Every record below should appear in your answer, copied exactly.

↓

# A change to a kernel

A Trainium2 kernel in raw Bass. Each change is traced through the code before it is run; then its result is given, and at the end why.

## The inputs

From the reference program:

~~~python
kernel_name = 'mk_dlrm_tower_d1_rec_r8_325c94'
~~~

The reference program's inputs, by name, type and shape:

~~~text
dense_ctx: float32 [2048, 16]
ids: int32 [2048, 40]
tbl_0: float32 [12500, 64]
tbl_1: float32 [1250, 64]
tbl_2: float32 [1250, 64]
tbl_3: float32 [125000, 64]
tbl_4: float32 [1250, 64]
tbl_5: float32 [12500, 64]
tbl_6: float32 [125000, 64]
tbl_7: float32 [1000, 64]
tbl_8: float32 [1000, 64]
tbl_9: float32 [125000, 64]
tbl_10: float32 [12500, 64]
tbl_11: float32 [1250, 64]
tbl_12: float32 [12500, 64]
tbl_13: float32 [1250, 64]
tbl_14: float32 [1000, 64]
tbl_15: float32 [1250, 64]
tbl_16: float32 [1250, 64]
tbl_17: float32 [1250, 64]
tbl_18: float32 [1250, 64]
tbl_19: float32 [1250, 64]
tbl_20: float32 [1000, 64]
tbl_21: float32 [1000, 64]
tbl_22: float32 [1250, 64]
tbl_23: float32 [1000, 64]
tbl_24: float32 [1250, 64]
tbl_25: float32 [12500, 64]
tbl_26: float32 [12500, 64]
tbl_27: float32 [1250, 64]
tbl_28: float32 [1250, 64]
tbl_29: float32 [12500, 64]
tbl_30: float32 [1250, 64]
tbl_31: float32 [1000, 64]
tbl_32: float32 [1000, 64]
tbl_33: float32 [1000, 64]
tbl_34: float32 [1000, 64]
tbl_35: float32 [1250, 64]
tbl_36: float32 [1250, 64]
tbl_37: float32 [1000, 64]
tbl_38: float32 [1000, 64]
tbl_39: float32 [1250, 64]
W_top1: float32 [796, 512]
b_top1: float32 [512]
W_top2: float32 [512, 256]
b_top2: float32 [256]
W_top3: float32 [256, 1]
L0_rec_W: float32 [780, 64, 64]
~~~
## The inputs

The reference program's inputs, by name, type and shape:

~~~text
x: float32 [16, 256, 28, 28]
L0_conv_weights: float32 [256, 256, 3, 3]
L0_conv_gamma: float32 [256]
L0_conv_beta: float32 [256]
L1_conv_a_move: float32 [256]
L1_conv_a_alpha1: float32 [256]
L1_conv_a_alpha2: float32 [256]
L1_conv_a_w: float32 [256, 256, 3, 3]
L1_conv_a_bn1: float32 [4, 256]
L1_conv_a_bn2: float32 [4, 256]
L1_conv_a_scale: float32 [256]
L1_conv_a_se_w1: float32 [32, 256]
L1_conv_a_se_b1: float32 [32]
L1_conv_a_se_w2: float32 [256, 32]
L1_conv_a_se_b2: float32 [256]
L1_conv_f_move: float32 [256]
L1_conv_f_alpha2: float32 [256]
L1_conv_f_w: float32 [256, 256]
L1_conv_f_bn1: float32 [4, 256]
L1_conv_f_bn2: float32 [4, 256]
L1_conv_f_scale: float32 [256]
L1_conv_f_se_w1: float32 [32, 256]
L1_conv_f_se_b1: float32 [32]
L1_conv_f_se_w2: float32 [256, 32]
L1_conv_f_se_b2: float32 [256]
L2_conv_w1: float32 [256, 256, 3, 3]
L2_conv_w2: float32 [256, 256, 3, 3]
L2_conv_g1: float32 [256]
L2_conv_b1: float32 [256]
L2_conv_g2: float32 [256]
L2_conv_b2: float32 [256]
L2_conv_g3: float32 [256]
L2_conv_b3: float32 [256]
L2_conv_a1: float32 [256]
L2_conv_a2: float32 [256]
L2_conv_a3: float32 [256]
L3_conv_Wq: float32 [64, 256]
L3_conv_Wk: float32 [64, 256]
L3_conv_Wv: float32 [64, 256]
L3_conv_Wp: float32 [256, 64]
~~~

↑

■ SOLUTION TO THE PROBLEM:
# A change to a kernel

A Trainium2 kernel in raw Bass. Each change is traced through the code before it is run; then its result is given, and at the end why.

## The inputs

From the reference program:

~~~python
kernel_name = 'mk_dlrm_tower_d1_rec_r8_325c94'
~~~

The reference program's inputs, by name, type and shape:

~~~text
dense_ctx: float32 [2048, 16]
ids: int32 [2048, 40]
tbl_0: float32 [12500, 64]
tbl_1: float32 [1250, 64]
tbl_2: float32 [1250, 64]
tbl_3: float32 [125000, 64]
tbl_4: float32 [1250, 64]
tbl_5: float32 [12500, 64]
tbl_6: float32 [125000, 64]
tbl_7: float32 [1000, 64]
tbl_8: float32 [1000, 64]
tbl_9: float32 [125000, 64]
tbl_10: float32 [12500, 64]
tbl_11: float32 [1250, 64]
tbl_12: float32 [12500, 64]
tbl_13: float32 [1250, 64]
tbl_14: float32 [1000, 64]
tbl_15: float32 [1250, 64]
tbl_16: float32 [1250, 64]
tbl_17: float32 [1250, 64]
tbl_18: float32 [1250, 64]
tbl_19: float32 [1250, 64]
tbl_20: float32 [1000, 64]
tbl_21: float32 [1000, 64]
tbl_22: float32 [1250, 64]
tbl_23: float32 [1000, 64]
tbl_24: float32 [1250, 64]
tbl_25: float32 [12500, 64]
tbl_26: float32 [12500, 64]
tbl_27: float32 [1250, 64]
tbl_28: float32 [1250, 64]
tbl_29: float32 [12500, 64]
tbl_30: float32 [1250, 64]
tbl_31: float32 [1000, 64]
tbl_32: float32 [1000, 64]
tbl_33: float32 [1000, 64]
tbl_34: float32 [1000, 64]
tbl_35: float32 [1250, 64]
tbl_36: float32 [1250, 64]
tbl_37: float32 [1000, 64]
tbl_38: float32 [1000, 64]
tbl_39: float32 [1250, 64]
W_top1: float32 [796, 512]
b_top1: float32 [512]
W_top2: float32 [512, 256]
b_top2: float32 [256]
W_top3: float32 [256, 1]
L0_rec_W: float32 [780, 64, 64]
~~~
## The inputs

The reference program's inputs, by name, type and shape:

~~~text
x: float32 [16, 256, 28, 28]
L0_conv_weights: float32 [256, 256, 3, 3]
L0_conv_gamma: float32 [256]
L0_conv_beta: float32 [256]
L1_conv_a_move: float32 [256]
L1_conv_a_alpha1: float32 [256]
L1_conv_a_alpha2: float32 [256]
L1_conv_a_w: float32 [256, 256, 3, 3]
L1_conv_a_bn1: float32 [4, 256]
L1_conv_a_bn2: float32 [4, 256]
L1_conv_a_scale: float32 [256]
L1_conv_a_se_w1: float32 [32, 256]
L1_conv_a_se_b1: float32 [32]
L1_conv_a_se_w2: float32 [256, 32]
L1_conv_a_se_b2: float32 [256]
L1_conv_f_move: float32 [256]
L1_conv_f_alpha2: float32 [256]
L1_conv_f_w: float32 [256, 256]
L1_conv_f_bn1: float32 [4, 256]
L1_conv_f_bn2: float32 [4, 256]
L1_conv_f_scale: float32 [256]
L1_conv_f_se_w1: float32 [32, 256]
L1_conv_f_se_b1: float32 [32]
L1_conv_f_se_w2: float32 [256, 32]
L1_conv_f_se_b2: float32 [256]
L2_conv_w1: float32 [256, 256, 3, 3]
L2_conv_w2: float32 [256, 256, 3, 3]
L2_conv_g1: float32 [256]
L2_conv_b1: float32 [256]
L2_conv_g2: float32 [256]
L2_conv_b2: float32 [256]
L2_conv_g3: float32 [256]
L2_conv_b3: float32 [256]
L2_conv_a1: float32 [256]
L2_conv_a2: float32 [256]
L2_conv_a3: float32 [256]
L3_conv_Wq: float32 [64, 256]
L3_conv_Wk: float32 [64, 256]
L3_conv_Wv: float32 [64, 256]
L3_conv_Wp: float32 [256, 64]
~~~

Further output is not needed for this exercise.